Matthew Parris opens his diary
How unexpected. Half a world away from an English winter I find myself, shivering before a crackling fire, just lit, in a mud-brick house illuminated by oil lamps and candles, with rain beating on the high roof, as outside in the deep Australian night the wattles and eucalypts drip. ‘So you’re off to sunny New South Wales,’ cried envious friends as we departed London in the drizzle: ‘Don’t forget the tanning lotion.’ What I did forget was the umbrella.

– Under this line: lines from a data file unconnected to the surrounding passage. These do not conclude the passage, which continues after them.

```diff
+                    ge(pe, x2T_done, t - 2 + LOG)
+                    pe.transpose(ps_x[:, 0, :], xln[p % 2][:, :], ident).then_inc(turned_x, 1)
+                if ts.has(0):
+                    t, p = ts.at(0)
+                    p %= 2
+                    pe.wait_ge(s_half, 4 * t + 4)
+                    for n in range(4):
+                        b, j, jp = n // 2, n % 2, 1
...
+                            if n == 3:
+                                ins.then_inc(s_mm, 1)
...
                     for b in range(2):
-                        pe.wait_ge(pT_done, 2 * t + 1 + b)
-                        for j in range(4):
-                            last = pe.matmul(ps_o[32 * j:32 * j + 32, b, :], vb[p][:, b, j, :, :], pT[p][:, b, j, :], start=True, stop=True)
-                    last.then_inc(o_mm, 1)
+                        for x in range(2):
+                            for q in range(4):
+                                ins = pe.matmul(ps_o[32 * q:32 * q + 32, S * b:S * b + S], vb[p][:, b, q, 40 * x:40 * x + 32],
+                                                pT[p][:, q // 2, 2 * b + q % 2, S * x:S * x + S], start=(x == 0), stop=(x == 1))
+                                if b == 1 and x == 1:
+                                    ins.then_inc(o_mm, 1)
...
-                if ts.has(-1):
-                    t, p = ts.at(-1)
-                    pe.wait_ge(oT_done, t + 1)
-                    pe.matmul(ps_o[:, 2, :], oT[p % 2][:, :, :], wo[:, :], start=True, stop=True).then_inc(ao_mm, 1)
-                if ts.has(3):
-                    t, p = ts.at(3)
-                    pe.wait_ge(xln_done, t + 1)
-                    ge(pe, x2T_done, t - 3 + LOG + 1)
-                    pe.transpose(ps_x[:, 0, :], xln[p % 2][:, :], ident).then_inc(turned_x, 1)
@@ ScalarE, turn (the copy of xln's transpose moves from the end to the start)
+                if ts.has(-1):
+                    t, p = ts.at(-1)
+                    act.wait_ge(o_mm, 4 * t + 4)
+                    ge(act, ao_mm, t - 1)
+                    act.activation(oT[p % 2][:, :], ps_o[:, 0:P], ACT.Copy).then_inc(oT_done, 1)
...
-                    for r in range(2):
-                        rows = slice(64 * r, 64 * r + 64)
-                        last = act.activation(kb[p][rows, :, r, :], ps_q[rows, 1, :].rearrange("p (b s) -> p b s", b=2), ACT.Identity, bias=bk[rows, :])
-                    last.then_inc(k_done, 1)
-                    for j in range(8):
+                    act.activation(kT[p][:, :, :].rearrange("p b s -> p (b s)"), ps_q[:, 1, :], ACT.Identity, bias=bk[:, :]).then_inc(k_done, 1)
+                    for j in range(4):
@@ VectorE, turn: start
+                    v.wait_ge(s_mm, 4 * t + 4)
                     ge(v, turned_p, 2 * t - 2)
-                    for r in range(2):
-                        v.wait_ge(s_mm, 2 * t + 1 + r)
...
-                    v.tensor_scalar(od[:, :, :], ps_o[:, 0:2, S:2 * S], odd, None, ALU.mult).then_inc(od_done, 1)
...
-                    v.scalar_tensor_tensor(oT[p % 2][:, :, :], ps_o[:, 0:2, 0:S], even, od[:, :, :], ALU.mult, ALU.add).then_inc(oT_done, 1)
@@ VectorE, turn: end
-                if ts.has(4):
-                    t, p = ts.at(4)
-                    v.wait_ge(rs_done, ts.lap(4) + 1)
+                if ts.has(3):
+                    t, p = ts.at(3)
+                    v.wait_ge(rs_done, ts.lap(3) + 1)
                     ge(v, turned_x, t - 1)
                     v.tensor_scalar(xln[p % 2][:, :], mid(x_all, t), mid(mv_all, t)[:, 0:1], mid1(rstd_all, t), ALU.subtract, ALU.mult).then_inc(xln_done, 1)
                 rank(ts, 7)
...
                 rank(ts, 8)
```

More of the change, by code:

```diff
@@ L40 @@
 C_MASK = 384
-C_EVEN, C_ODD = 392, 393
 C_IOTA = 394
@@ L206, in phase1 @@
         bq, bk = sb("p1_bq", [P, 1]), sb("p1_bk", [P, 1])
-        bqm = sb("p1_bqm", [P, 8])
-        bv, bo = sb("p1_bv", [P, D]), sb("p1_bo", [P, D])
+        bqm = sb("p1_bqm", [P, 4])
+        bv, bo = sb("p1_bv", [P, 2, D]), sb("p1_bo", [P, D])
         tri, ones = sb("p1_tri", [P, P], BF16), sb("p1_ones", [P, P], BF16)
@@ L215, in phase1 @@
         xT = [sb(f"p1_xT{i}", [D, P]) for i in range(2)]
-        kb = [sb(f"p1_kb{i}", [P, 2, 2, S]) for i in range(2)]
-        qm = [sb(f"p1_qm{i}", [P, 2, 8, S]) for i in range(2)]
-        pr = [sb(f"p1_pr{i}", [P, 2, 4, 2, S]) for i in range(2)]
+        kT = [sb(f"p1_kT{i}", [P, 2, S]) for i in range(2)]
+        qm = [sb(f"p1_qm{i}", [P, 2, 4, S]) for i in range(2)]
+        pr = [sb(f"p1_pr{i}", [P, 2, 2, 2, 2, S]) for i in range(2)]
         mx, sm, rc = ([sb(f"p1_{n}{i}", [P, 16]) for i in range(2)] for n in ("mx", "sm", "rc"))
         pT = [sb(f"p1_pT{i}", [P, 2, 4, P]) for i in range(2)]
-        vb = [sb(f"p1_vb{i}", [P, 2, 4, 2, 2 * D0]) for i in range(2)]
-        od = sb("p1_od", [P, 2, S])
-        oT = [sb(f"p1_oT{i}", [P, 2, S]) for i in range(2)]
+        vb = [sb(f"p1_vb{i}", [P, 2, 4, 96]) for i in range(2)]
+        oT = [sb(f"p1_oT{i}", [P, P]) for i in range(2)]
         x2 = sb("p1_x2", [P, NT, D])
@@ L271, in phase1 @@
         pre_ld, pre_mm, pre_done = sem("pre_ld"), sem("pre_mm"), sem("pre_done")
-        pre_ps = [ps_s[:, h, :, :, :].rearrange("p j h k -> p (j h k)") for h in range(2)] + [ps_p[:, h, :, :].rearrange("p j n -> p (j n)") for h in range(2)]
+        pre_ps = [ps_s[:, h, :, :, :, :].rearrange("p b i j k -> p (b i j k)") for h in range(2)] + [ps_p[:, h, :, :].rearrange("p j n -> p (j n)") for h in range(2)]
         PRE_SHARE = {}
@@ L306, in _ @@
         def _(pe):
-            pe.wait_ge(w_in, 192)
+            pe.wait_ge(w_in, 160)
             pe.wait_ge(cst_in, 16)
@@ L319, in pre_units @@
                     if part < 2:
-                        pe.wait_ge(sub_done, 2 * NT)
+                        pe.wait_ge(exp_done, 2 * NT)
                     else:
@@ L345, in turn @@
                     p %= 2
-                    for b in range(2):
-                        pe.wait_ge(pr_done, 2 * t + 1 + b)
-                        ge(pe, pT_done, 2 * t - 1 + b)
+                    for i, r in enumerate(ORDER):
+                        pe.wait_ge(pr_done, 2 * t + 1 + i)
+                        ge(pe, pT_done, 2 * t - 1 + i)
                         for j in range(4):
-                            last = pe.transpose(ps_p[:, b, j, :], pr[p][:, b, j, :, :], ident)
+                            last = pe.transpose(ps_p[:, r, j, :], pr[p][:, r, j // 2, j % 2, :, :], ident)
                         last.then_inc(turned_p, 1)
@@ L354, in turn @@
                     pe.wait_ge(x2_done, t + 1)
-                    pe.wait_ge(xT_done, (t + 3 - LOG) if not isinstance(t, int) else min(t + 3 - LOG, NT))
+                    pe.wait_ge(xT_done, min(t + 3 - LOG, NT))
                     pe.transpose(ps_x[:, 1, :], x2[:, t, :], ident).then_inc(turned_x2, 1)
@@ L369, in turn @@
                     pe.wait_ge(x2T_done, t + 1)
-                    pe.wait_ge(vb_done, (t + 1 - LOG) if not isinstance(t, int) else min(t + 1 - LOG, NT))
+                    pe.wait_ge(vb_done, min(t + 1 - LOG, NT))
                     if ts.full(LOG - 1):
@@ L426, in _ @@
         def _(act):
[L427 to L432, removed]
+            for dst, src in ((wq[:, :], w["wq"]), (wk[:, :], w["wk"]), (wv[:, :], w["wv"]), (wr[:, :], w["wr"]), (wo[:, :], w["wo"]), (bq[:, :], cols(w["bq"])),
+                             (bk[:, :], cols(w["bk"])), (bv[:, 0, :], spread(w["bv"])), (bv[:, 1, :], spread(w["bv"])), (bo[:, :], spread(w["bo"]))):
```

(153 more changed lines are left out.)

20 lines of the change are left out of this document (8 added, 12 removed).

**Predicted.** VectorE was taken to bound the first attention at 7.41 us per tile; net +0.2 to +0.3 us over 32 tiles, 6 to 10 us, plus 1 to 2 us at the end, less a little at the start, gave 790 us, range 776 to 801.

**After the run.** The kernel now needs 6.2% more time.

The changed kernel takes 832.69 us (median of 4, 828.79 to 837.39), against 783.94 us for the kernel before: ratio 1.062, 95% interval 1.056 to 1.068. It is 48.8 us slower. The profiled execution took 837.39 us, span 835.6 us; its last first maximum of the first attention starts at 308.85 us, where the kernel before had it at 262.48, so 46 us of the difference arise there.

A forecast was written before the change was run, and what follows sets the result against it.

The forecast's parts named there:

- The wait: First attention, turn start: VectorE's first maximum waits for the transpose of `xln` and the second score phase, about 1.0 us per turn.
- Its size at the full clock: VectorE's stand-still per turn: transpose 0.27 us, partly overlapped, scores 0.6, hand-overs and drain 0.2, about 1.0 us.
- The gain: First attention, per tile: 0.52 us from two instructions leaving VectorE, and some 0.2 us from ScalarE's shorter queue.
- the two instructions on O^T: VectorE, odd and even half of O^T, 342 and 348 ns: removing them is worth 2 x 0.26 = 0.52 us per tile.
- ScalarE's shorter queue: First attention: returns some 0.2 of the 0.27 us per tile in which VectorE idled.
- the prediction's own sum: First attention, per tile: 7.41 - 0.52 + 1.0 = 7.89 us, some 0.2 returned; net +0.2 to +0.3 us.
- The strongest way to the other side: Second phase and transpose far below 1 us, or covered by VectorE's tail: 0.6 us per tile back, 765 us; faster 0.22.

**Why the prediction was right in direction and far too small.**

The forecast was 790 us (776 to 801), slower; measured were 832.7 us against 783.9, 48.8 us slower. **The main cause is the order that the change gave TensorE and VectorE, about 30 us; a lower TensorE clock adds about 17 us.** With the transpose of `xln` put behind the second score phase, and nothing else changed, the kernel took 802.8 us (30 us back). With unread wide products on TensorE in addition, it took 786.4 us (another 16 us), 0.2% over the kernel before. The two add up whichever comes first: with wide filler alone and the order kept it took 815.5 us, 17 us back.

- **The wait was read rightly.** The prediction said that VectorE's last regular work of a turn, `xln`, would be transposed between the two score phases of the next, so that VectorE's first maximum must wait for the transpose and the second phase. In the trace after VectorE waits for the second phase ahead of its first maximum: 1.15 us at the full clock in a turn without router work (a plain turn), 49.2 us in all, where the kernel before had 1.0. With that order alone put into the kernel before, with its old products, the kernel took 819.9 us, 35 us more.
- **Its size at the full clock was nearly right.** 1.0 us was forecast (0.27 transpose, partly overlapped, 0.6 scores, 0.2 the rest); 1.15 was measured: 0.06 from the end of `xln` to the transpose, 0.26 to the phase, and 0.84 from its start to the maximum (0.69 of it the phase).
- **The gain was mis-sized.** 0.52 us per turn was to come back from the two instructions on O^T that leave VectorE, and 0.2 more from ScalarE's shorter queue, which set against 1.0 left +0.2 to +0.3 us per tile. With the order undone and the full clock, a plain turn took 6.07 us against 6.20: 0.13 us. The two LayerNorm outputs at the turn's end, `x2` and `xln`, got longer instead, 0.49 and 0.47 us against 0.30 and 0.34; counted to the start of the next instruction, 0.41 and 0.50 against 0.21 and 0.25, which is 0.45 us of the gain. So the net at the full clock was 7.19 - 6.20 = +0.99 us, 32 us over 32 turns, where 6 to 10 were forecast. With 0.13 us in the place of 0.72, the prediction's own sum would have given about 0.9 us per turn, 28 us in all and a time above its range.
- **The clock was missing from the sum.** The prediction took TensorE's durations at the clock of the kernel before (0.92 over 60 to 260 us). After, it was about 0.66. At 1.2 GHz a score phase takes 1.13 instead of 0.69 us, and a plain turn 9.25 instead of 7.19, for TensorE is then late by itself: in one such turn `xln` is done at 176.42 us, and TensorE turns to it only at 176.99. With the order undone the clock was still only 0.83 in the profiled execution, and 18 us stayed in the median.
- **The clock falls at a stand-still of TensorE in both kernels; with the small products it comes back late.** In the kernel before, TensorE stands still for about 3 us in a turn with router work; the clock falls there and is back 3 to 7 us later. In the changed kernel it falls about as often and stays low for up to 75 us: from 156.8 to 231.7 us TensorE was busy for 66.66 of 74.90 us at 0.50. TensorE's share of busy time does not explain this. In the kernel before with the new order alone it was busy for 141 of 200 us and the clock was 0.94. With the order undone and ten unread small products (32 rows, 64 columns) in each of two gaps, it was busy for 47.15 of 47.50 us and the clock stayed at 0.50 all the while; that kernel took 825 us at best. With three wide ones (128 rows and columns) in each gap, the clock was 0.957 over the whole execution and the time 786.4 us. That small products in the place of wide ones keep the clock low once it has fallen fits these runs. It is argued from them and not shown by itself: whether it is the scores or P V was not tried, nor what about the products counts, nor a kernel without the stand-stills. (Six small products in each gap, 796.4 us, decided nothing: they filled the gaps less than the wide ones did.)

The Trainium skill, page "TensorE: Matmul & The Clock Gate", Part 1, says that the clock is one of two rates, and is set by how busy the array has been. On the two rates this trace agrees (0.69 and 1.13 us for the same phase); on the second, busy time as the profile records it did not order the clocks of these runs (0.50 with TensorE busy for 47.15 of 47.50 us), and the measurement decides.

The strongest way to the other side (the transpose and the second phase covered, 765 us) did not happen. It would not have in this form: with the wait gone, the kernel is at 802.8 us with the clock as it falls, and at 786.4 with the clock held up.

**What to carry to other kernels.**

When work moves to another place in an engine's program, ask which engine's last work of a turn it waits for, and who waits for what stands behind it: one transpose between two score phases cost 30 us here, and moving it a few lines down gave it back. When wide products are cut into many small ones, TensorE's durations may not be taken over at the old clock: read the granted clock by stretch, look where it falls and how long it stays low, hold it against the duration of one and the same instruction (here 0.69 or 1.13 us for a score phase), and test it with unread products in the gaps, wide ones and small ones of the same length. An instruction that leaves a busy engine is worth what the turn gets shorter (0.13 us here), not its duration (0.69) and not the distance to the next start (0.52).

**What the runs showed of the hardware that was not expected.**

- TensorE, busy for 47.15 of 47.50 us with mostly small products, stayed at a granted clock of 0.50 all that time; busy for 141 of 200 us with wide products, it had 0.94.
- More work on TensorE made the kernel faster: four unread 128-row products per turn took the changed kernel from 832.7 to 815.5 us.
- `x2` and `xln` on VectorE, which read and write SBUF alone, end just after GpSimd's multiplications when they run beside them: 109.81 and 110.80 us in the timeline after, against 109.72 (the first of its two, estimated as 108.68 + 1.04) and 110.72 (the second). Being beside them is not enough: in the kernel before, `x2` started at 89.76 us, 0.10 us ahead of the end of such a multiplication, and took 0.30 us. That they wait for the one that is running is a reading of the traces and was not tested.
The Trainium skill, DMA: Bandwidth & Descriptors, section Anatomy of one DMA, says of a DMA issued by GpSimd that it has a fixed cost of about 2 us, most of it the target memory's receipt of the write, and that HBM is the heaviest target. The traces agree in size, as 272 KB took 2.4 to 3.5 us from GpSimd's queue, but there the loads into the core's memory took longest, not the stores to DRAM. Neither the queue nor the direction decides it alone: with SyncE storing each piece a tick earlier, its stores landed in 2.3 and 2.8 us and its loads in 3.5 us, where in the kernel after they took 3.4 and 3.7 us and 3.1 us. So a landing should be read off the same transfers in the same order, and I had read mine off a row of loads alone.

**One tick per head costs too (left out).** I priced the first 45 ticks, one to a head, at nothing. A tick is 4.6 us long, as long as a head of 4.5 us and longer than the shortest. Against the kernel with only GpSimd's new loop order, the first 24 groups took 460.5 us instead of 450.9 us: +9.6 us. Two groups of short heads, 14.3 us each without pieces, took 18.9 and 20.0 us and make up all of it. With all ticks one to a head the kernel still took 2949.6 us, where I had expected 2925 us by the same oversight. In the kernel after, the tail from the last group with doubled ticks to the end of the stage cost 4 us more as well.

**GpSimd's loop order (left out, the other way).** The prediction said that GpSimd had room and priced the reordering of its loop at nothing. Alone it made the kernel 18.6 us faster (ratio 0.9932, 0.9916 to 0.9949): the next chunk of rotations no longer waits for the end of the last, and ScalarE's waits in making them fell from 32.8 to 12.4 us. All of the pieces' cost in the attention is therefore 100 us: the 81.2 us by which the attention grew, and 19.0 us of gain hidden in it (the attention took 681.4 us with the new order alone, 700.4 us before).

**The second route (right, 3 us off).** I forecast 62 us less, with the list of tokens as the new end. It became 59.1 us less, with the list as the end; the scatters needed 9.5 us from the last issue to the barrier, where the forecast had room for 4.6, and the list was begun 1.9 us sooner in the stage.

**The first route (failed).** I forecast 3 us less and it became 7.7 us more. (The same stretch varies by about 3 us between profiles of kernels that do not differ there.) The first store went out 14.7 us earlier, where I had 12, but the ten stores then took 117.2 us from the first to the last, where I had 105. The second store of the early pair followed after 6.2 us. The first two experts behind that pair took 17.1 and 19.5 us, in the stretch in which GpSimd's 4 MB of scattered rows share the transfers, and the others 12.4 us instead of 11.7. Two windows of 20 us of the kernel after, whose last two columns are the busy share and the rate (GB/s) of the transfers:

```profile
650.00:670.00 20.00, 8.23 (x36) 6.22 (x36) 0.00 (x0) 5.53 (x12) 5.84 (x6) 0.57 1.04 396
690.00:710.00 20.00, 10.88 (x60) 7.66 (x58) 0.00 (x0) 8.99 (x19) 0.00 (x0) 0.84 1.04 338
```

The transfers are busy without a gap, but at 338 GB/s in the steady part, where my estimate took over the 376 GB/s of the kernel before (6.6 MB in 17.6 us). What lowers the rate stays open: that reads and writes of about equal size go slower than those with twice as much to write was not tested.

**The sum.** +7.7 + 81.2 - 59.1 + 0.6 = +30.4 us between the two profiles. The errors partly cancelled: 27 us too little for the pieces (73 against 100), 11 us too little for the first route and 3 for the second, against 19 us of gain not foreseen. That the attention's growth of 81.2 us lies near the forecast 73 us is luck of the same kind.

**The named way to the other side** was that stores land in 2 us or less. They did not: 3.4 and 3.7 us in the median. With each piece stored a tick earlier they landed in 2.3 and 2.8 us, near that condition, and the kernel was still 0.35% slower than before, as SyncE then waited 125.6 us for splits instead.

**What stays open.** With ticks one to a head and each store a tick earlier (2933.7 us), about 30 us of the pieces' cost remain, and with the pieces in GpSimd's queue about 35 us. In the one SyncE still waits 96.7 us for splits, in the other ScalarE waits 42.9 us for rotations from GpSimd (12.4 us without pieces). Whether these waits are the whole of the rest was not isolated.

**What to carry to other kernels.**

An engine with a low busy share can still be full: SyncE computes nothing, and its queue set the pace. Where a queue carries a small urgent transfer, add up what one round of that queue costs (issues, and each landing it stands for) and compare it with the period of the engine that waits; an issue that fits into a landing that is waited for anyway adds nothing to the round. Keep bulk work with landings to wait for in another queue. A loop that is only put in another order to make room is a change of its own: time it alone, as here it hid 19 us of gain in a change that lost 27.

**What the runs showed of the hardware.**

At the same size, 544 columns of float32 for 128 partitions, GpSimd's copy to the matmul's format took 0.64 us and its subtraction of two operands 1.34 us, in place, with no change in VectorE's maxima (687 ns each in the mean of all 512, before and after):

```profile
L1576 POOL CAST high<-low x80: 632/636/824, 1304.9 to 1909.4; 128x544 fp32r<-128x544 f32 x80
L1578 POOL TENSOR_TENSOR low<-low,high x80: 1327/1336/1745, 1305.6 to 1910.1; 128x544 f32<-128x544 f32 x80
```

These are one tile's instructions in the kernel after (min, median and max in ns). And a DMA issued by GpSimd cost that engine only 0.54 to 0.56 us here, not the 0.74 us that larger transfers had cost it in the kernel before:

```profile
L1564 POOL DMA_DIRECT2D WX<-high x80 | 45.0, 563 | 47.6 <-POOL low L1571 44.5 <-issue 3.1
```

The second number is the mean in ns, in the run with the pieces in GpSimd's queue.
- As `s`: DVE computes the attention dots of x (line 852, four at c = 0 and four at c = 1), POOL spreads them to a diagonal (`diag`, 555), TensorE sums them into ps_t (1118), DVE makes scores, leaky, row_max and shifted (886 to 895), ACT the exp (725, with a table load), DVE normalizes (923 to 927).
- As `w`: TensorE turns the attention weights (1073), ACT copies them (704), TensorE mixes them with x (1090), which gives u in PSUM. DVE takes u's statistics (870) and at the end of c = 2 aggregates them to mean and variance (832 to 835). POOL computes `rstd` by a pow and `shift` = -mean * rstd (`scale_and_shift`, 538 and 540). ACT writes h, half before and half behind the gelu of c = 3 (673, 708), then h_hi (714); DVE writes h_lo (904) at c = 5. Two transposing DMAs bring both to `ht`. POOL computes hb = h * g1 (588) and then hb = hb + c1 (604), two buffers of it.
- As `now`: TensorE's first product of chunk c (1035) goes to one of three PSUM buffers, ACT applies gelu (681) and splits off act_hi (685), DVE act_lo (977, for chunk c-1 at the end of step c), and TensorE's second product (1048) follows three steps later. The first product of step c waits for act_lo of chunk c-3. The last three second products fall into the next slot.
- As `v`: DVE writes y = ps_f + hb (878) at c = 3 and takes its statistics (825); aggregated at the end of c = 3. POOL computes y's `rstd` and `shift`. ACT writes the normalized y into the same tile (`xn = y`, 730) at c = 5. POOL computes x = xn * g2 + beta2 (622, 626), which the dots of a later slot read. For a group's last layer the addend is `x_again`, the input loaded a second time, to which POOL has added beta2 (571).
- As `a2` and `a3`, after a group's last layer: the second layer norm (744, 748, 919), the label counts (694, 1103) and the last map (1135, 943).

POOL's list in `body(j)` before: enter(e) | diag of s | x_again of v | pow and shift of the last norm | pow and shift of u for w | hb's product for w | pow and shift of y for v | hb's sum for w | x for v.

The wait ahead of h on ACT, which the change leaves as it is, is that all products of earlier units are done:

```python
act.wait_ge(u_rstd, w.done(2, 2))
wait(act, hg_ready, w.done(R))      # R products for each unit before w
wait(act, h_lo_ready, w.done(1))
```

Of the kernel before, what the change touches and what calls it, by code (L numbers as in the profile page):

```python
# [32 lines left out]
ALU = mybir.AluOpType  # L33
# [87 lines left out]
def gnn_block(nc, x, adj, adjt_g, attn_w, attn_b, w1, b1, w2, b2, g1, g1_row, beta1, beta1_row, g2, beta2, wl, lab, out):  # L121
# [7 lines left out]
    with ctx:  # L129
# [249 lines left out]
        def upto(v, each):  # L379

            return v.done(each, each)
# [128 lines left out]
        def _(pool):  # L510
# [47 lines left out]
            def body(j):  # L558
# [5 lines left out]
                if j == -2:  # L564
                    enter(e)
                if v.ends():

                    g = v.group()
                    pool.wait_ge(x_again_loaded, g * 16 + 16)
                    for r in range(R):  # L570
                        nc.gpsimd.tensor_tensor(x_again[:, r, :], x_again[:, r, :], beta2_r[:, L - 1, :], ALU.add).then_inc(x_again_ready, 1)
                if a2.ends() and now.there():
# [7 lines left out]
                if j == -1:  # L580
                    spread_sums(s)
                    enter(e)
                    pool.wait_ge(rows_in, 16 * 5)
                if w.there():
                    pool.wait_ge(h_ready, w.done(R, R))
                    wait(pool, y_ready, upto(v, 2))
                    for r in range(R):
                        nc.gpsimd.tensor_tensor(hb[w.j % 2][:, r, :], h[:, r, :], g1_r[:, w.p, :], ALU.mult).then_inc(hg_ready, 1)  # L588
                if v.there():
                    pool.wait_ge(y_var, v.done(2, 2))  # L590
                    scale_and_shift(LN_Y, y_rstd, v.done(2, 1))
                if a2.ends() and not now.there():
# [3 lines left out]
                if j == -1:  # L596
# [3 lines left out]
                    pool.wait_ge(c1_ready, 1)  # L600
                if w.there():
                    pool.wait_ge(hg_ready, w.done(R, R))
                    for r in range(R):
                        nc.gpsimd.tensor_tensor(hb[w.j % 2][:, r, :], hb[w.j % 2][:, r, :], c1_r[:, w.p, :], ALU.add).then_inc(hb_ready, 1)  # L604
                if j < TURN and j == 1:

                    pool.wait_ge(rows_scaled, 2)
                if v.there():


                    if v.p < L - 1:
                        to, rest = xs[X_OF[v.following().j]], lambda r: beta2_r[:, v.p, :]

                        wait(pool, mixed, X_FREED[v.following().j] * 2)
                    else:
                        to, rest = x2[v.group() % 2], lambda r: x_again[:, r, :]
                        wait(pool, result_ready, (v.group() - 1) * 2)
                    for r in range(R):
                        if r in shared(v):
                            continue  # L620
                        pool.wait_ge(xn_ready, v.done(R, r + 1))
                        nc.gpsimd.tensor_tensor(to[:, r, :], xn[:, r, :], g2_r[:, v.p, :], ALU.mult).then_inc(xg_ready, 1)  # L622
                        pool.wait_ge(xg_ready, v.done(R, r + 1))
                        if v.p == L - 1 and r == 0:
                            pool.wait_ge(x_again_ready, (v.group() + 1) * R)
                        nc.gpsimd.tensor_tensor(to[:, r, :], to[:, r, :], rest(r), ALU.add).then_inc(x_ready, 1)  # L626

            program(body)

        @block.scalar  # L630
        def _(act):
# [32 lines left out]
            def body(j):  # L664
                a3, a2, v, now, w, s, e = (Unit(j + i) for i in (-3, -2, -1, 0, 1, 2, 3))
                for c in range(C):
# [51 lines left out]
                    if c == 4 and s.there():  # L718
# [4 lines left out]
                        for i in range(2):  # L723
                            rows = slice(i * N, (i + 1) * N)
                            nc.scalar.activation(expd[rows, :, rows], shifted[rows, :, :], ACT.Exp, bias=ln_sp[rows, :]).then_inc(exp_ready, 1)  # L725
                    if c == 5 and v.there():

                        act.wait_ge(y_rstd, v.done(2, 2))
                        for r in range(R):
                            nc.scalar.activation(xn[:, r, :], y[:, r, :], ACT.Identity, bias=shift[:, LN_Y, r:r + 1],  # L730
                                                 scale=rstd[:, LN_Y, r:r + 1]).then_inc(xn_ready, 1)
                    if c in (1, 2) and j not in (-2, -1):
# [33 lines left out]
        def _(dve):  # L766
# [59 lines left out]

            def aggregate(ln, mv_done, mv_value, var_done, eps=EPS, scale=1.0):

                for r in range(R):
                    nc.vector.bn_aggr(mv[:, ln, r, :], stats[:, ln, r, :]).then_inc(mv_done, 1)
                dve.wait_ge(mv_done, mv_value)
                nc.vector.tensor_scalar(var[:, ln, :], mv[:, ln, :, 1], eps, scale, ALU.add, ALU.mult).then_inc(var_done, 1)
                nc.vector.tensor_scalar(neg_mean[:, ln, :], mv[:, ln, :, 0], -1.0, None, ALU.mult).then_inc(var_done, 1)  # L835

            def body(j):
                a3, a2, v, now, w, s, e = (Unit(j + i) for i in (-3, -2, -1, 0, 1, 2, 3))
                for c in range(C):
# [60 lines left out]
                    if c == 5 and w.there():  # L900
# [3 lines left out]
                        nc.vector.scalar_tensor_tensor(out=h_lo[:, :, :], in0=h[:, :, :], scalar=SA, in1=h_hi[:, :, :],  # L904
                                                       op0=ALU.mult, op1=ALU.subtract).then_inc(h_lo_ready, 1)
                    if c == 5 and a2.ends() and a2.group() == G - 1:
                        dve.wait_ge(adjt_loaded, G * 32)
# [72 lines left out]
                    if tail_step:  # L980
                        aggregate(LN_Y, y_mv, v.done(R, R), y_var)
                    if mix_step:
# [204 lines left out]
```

But I’m happy. We’ve been visiting friends, the writer and broadcaster Richard Glover and playwright Debra Oswald. And here where we’re staying, high in the southern fringes of the Blue Mountains, is the house they built. Literally. Along with fellow broadcaster Philip Clark, Richard and co have mixed, moulded and laid every mud brick, sawn every rafter — and it’s taken them 25 years. Next morning (still raining) I helped Phil and Richard build a new wall. I think they enjoyed shouting orders at an ageing, mud-spattered Englishman, their unskilled navvy, staggering around in the dirt. And I enjoyed learning about building in mud: a tough and durable brick so long as it’s roofed, a good heat-insulator, and very forgiving: the D.I.Y. bodger who goes off-true with one course of bricks can easily correct this with the next — mud being the mortar too.
In this rain the dead trees look even stranger. Perhaps you Australians don’t notice dead trees, any more than we Londoners notice red buses, but to the visitor there’s something faintly haunting about a place where, when trees die, they don’t seem to fall over, go mushy-brown and rot. They just stand there: gaunt, dry, stretching grey-white arms, like bones, to the sky. It’s as if the bush will not bury its dead. Ghostly — to us English — I swear.